A "semi-empirical" acoustics-based flow model is presented based on large scale flow loop testing using water, water thickened with a linear gel, and linear gel slurries containing various amounts of proppant. The flow model predicts volumetric flow rate through individual perforation clusters from calibrated high fidelity accelerometer measurements and knowledge of the fluid type and perforation cluster geometry. This model is applicable to the plug-and-perf completion often used in hydraulic fracturing of unconventional resources. The accelerometer data provides a benchmark for downhole fiber-optic distributed acoustic sensing (DAS).
Custom flow loops were constructed and tested to measure acoustic signals generated by fluid turbulently flowing through simulated downhole perforations using water, water with a linear gel, and slurries containing ceramic proppant. Flow rates, perforation-hole sizes, number of clusters, number of perforations per cluster, fluid viscosity, and proppant slurry density were varied in a controlled way. These parameters were adjusted to represent a downhole stimulation treatment. The data was evaluated using symbolic regression with a 1,000-core compute cluster. Approximately three trillion analytic models were evaluated and scored for prediction accuracy and model simplicity.
The data indicated that all of the fluids became significantly louder above a critical threshold. This threshold was observed to strongly depend on fluid viscosity, while no dependence was observed on the amount of proppant in the slurry. The discharge coefficient showed significant variability, even among repeated experiments when no erosion was present. Very different behaviors for the coefficient of discharge were observed between water and gelled water. The measurements and model provide a benchmark for wellbore monitoring with fiber-optic distributed acoustic measurements during stimulation.

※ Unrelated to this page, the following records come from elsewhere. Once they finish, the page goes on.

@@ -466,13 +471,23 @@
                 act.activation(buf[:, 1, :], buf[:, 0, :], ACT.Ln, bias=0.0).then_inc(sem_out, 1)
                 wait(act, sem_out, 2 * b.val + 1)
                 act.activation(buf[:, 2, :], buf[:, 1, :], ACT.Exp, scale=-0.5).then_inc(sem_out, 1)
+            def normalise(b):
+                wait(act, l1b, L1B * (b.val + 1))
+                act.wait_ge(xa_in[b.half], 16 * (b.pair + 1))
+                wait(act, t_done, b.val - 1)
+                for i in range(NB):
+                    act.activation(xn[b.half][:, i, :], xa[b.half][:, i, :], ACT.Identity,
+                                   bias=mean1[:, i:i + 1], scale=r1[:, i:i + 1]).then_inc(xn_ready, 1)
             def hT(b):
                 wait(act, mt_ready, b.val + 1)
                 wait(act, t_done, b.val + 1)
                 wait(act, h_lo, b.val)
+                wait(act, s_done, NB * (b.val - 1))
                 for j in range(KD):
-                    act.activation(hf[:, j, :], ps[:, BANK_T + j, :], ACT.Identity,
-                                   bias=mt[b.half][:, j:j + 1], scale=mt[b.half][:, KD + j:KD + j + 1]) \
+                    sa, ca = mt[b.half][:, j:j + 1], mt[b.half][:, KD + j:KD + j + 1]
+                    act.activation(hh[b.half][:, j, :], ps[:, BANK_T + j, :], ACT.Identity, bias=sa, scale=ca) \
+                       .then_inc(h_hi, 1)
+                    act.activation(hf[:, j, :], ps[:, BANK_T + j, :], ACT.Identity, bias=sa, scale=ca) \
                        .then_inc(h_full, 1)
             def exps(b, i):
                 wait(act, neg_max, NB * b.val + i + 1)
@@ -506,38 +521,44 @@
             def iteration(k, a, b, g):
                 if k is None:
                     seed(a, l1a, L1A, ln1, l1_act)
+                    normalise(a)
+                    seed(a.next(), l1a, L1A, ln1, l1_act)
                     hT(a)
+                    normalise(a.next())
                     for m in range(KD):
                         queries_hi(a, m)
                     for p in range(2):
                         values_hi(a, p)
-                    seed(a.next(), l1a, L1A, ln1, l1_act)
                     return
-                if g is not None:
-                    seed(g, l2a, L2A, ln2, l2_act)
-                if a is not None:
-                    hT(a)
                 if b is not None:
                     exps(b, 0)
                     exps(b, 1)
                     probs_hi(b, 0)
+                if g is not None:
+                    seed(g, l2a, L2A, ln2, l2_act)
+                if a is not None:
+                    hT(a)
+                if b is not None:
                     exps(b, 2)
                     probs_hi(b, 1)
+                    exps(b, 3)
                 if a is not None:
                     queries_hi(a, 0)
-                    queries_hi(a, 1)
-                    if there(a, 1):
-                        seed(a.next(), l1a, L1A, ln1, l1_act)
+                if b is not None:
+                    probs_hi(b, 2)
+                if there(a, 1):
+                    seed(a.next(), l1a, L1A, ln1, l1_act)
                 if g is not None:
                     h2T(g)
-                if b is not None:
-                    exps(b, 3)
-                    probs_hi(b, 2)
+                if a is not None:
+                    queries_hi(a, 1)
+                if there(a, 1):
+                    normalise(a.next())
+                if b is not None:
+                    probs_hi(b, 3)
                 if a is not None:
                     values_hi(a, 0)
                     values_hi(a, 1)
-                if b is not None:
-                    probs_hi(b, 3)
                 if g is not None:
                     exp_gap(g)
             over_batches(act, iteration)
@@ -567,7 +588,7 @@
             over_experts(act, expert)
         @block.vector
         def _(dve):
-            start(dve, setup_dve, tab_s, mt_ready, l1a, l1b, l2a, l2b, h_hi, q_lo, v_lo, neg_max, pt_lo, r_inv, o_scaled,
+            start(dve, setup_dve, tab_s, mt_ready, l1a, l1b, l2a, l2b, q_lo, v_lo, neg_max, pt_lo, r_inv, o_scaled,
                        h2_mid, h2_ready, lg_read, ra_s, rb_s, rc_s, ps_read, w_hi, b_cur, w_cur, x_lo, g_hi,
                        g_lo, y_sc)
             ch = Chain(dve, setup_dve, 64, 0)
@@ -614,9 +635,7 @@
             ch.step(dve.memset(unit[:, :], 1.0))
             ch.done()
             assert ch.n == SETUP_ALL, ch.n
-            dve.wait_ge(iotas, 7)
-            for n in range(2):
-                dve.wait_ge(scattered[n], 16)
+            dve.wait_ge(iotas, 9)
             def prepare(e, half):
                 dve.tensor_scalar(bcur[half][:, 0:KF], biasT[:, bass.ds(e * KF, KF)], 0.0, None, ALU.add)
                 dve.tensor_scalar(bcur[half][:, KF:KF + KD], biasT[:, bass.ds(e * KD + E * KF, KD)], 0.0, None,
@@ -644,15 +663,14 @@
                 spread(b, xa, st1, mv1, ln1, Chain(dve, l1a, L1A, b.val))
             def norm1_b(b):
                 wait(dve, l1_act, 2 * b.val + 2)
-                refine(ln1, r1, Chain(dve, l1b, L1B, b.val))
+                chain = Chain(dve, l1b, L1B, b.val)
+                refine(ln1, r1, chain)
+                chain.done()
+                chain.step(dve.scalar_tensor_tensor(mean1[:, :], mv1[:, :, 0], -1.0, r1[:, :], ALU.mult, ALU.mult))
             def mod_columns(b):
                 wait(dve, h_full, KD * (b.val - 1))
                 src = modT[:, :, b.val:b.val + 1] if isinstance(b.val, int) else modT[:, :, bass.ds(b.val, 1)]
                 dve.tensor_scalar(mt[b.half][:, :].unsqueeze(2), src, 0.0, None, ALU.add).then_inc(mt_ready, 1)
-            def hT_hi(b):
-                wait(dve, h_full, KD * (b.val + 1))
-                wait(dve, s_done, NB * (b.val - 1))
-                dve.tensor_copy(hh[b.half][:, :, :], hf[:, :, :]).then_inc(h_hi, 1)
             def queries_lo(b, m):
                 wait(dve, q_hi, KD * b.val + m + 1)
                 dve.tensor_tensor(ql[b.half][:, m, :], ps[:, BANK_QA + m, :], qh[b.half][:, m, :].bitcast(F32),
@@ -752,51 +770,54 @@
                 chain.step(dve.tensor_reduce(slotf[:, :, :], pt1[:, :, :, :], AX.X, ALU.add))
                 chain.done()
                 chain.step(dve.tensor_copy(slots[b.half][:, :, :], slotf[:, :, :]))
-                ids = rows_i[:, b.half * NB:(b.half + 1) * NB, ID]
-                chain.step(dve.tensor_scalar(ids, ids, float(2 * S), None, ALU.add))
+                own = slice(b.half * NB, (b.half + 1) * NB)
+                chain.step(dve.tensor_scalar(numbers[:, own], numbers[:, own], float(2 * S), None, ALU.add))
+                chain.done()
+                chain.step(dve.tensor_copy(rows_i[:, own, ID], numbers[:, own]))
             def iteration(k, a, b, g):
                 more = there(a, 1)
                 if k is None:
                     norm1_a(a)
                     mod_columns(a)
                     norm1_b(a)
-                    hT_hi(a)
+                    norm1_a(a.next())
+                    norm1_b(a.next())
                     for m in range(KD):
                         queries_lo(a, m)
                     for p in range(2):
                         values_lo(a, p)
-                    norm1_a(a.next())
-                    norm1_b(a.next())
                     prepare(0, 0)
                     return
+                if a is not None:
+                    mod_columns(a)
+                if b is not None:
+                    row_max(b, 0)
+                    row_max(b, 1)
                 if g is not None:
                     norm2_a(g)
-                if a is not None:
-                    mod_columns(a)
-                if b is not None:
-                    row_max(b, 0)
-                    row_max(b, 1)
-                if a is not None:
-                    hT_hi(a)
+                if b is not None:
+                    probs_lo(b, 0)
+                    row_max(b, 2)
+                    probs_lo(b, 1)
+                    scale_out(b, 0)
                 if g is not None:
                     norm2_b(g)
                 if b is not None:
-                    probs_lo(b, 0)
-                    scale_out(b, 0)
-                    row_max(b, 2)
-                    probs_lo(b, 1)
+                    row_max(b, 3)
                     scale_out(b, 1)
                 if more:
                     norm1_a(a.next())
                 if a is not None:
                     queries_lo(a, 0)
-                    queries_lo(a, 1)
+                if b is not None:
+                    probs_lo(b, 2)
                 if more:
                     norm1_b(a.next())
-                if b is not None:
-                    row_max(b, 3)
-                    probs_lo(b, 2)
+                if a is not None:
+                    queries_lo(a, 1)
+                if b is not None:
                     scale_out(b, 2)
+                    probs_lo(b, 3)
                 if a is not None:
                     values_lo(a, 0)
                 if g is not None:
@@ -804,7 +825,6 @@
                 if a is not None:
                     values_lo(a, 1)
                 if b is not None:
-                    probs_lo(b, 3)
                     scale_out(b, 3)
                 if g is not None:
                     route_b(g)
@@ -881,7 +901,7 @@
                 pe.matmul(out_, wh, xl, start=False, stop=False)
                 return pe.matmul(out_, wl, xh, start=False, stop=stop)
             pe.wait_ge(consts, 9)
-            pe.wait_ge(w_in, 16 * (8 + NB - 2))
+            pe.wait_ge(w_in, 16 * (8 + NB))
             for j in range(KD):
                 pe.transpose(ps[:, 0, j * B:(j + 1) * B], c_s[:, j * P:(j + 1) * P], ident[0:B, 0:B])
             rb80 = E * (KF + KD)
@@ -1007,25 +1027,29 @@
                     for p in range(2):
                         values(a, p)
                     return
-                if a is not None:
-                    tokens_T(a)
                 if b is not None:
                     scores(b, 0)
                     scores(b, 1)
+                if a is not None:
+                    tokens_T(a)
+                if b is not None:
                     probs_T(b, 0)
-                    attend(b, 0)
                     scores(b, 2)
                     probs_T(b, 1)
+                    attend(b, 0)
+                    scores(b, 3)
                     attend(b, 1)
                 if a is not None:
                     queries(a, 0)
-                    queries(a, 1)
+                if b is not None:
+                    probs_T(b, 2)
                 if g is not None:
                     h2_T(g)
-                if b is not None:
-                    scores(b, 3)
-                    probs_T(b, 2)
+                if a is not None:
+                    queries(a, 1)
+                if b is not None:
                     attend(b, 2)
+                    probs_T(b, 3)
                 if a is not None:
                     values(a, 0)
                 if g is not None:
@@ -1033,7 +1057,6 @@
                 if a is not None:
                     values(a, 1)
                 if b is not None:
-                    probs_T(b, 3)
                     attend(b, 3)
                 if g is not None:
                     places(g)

Accurate real-time flow allocation estimation allows for an immediate adjustment of treatment strategy using, for example, diverter spheres. Accurate flow allocation could possibly allow changes in stage designs to tune individual flow rates.

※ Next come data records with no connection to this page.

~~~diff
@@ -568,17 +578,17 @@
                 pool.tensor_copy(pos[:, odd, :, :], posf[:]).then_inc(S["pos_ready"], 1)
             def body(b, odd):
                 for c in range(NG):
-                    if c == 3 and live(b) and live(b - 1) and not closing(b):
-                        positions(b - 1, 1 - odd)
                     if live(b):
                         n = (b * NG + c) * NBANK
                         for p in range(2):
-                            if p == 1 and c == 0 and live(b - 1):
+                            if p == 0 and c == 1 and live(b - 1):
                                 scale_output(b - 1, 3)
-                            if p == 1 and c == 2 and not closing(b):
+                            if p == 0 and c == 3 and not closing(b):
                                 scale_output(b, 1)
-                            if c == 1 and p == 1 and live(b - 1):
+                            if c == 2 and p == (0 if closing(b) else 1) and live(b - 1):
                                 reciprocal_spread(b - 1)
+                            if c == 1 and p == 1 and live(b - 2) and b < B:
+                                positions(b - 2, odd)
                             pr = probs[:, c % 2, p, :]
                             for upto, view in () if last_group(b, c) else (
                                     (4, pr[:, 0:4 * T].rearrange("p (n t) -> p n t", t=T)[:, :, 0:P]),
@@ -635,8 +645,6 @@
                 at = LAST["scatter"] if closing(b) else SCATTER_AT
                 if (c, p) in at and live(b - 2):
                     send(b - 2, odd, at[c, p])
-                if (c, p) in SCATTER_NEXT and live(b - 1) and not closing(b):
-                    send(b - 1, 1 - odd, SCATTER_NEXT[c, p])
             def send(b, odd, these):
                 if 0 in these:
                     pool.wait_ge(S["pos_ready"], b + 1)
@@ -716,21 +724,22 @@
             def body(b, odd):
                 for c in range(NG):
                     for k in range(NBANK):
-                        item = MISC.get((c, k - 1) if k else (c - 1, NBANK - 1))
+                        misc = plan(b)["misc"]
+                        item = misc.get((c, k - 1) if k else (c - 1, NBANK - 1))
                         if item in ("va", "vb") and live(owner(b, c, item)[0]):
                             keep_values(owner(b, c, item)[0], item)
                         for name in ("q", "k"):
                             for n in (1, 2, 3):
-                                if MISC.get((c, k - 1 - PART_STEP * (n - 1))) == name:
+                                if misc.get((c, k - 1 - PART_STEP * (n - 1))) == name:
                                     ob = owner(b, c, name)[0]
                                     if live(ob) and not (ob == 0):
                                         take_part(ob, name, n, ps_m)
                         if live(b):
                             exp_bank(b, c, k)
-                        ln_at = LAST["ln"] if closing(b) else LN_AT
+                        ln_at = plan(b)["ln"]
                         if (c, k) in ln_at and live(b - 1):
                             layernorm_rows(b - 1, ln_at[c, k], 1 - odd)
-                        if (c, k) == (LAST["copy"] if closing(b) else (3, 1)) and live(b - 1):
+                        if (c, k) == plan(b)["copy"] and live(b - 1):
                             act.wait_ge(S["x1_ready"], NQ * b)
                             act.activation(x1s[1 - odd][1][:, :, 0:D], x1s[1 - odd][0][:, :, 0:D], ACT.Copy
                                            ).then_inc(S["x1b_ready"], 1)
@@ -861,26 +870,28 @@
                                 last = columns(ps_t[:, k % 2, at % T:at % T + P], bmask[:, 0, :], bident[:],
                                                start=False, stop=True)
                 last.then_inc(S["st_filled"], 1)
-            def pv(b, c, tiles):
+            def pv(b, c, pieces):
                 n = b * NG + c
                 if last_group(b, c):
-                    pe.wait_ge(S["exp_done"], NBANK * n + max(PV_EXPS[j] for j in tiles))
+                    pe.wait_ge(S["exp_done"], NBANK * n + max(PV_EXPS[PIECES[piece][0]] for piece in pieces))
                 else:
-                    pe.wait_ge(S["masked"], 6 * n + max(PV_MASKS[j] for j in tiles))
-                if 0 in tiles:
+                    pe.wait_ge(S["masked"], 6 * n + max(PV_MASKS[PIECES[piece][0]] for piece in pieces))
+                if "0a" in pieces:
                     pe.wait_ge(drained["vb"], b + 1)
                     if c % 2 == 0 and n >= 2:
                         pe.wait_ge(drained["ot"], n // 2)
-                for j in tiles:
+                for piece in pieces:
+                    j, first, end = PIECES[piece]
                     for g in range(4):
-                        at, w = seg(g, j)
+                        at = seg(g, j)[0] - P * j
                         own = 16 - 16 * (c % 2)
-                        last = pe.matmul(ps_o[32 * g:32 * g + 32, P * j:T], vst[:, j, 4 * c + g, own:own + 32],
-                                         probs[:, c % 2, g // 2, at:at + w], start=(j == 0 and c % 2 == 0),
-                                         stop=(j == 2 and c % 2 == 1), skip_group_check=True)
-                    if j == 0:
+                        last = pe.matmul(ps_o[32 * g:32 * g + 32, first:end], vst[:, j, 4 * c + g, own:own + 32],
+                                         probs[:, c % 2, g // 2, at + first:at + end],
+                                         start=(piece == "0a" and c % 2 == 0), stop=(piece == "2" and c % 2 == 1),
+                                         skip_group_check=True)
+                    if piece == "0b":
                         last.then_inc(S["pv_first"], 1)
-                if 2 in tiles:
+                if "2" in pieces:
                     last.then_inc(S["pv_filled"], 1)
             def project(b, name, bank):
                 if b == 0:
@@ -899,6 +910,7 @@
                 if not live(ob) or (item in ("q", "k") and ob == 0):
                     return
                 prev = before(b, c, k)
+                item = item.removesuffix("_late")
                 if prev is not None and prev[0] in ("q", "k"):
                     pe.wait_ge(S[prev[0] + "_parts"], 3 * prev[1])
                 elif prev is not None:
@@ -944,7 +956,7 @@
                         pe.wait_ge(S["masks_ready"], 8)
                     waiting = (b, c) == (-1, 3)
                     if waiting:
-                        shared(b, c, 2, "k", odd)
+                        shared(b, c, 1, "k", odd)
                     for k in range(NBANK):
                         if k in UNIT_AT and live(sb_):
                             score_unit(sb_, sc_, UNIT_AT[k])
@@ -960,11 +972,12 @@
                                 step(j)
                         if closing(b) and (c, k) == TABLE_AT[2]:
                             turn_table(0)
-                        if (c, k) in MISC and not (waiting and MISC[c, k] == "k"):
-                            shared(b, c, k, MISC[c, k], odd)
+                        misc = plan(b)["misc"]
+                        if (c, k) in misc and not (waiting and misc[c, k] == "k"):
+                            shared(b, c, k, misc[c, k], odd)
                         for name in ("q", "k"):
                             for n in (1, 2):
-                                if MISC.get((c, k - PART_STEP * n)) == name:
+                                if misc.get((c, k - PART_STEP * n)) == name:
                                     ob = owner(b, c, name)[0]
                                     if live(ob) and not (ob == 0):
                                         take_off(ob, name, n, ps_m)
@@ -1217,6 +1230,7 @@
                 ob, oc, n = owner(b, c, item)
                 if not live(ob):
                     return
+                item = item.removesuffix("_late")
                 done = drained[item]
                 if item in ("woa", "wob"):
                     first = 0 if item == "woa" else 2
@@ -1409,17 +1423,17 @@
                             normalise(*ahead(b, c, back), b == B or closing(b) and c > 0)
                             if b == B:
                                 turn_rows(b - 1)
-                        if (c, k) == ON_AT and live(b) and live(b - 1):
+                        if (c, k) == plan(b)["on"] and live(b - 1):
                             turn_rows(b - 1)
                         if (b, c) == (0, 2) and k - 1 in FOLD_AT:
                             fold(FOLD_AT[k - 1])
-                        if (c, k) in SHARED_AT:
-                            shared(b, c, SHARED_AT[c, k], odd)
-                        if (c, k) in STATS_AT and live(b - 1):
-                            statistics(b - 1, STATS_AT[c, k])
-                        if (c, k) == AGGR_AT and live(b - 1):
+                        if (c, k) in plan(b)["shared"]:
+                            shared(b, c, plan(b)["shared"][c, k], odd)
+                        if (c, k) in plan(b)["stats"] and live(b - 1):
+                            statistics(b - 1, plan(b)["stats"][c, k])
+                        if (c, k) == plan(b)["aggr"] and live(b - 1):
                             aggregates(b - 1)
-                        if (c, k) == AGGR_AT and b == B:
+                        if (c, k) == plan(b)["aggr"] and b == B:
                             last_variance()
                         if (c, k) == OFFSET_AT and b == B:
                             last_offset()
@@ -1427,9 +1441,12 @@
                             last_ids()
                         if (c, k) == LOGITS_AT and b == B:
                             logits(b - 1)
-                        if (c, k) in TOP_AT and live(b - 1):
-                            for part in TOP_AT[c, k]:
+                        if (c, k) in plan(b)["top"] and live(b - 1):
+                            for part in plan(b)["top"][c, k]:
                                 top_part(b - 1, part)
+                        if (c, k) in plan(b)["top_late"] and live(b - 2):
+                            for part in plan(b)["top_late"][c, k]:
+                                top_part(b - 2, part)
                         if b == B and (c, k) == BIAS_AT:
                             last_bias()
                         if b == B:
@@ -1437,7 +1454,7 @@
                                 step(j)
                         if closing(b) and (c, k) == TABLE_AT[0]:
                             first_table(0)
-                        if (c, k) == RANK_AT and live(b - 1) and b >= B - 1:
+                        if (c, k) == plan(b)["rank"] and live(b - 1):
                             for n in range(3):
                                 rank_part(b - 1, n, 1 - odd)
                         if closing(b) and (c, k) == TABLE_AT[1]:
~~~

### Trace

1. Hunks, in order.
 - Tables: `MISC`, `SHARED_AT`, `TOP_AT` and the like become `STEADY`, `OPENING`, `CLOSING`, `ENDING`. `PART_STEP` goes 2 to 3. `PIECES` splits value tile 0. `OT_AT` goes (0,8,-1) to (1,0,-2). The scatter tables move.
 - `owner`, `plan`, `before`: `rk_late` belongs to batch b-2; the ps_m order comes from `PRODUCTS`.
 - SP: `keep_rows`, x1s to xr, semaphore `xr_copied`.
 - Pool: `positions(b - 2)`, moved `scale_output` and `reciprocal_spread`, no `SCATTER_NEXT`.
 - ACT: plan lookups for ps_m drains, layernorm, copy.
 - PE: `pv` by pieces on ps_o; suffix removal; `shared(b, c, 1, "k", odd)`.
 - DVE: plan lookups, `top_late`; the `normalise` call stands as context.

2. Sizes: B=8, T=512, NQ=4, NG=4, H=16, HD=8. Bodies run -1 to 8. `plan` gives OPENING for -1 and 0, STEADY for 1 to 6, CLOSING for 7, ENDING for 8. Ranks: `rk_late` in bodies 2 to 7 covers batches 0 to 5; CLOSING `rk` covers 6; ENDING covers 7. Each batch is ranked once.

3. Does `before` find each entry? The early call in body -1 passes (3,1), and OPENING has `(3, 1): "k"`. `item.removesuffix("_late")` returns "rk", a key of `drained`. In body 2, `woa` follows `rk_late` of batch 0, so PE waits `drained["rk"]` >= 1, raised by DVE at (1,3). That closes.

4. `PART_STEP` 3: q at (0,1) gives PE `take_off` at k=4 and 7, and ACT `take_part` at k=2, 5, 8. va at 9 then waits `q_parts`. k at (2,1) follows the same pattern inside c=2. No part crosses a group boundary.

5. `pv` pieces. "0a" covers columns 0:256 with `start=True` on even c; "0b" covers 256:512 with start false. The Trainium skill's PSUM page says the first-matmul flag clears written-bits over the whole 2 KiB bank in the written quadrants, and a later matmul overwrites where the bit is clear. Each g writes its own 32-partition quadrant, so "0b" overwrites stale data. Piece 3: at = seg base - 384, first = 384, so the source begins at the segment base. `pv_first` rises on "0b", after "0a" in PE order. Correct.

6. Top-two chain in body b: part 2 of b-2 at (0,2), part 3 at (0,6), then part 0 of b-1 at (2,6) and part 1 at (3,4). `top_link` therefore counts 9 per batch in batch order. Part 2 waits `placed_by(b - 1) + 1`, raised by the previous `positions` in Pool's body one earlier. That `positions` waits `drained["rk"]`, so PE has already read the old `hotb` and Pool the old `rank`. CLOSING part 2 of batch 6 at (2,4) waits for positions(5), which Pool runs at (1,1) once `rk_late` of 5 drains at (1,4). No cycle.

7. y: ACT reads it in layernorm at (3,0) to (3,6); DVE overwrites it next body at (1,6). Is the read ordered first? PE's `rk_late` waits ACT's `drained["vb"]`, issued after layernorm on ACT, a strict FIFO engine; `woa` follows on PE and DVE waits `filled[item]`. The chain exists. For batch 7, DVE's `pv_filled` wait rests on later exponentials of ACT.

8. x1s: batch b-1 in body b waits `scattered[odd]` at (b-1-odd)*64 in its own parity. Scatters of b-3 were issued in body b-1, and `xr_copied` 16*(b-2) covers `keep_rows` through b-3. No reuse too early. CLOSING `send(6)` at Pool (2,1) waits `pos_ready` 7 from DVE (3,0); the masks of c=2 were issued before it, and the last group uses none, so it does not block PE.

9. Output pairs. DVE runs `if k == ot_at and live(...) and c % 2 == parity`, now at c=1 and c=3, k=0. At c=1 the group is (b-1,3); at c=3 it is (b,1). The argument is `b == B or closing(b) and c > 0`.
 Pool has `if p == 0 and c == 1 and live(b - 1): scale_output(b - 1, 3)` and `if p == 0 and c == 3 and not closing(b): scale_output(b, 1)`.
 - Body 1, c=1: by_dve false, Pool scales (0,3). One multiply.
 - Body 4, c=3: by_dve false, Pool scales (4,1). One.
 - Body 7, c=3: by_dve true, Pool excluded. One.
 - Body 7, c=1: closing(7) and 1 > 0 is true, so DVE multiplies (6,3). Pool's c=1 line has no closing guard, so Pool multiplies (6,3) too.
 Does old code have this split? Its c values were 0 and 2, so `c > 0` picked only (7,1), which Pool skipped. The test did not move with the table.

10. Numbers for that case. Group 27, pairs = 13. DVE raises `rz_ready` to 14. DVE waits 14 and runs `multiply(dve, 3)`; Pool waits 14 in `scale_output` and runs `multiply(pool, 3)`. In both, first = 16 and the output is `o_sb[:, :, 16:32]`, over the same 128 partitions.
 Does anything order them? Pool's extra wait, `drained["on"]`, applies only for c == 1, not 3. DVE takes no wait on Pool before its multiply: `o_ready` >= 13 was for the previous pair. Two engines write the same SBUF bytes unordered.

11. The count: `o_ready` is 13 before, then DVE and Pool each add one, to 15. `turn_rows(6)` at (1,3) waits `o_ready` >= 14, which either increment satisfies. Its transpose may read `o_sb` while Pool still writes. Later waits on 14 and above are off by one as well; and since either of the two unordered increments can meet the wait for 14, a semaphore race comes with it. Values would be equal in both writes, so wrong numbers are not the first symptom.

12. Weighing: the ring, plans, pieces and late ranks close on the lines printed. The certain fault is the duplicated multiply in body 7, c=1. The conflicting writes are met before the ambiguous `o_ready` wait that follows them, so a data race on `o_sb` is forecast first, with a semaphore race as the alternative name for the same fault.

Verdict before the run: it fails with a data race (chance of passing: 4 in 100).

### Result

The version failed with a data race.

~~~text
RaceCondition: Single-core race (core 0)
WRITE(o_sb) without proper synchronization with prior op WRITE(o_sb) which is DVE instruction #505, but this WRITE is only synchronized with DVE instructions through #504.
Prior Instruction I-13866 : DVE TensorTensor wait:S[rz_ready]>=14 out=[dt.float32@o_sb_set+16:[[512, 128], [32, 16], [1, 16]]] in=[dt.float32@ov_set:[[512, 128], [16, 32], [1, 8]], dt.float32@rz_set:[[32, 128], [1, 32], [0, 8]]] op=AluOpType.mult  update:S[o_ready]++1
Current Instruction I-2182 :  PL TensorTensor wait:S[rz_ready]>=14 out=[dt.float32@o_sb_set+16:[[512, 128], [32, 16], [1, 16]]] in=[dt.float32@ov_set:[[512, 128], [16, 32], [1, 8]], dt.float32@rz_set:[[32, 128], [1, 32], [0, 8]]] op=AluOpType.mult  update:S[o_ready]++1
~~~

Analytic expressions were derived relating the root-mean-square of the acoustic signal to both the perforation pressure loss and the flow speed per perforation as a function of cluster injection rate, viscosity, perforation diameter, and number of perforations. The relative importance of each of these variables was investigated and is quantitatively described. Several models for flow and accuracy were investigated and are discussed.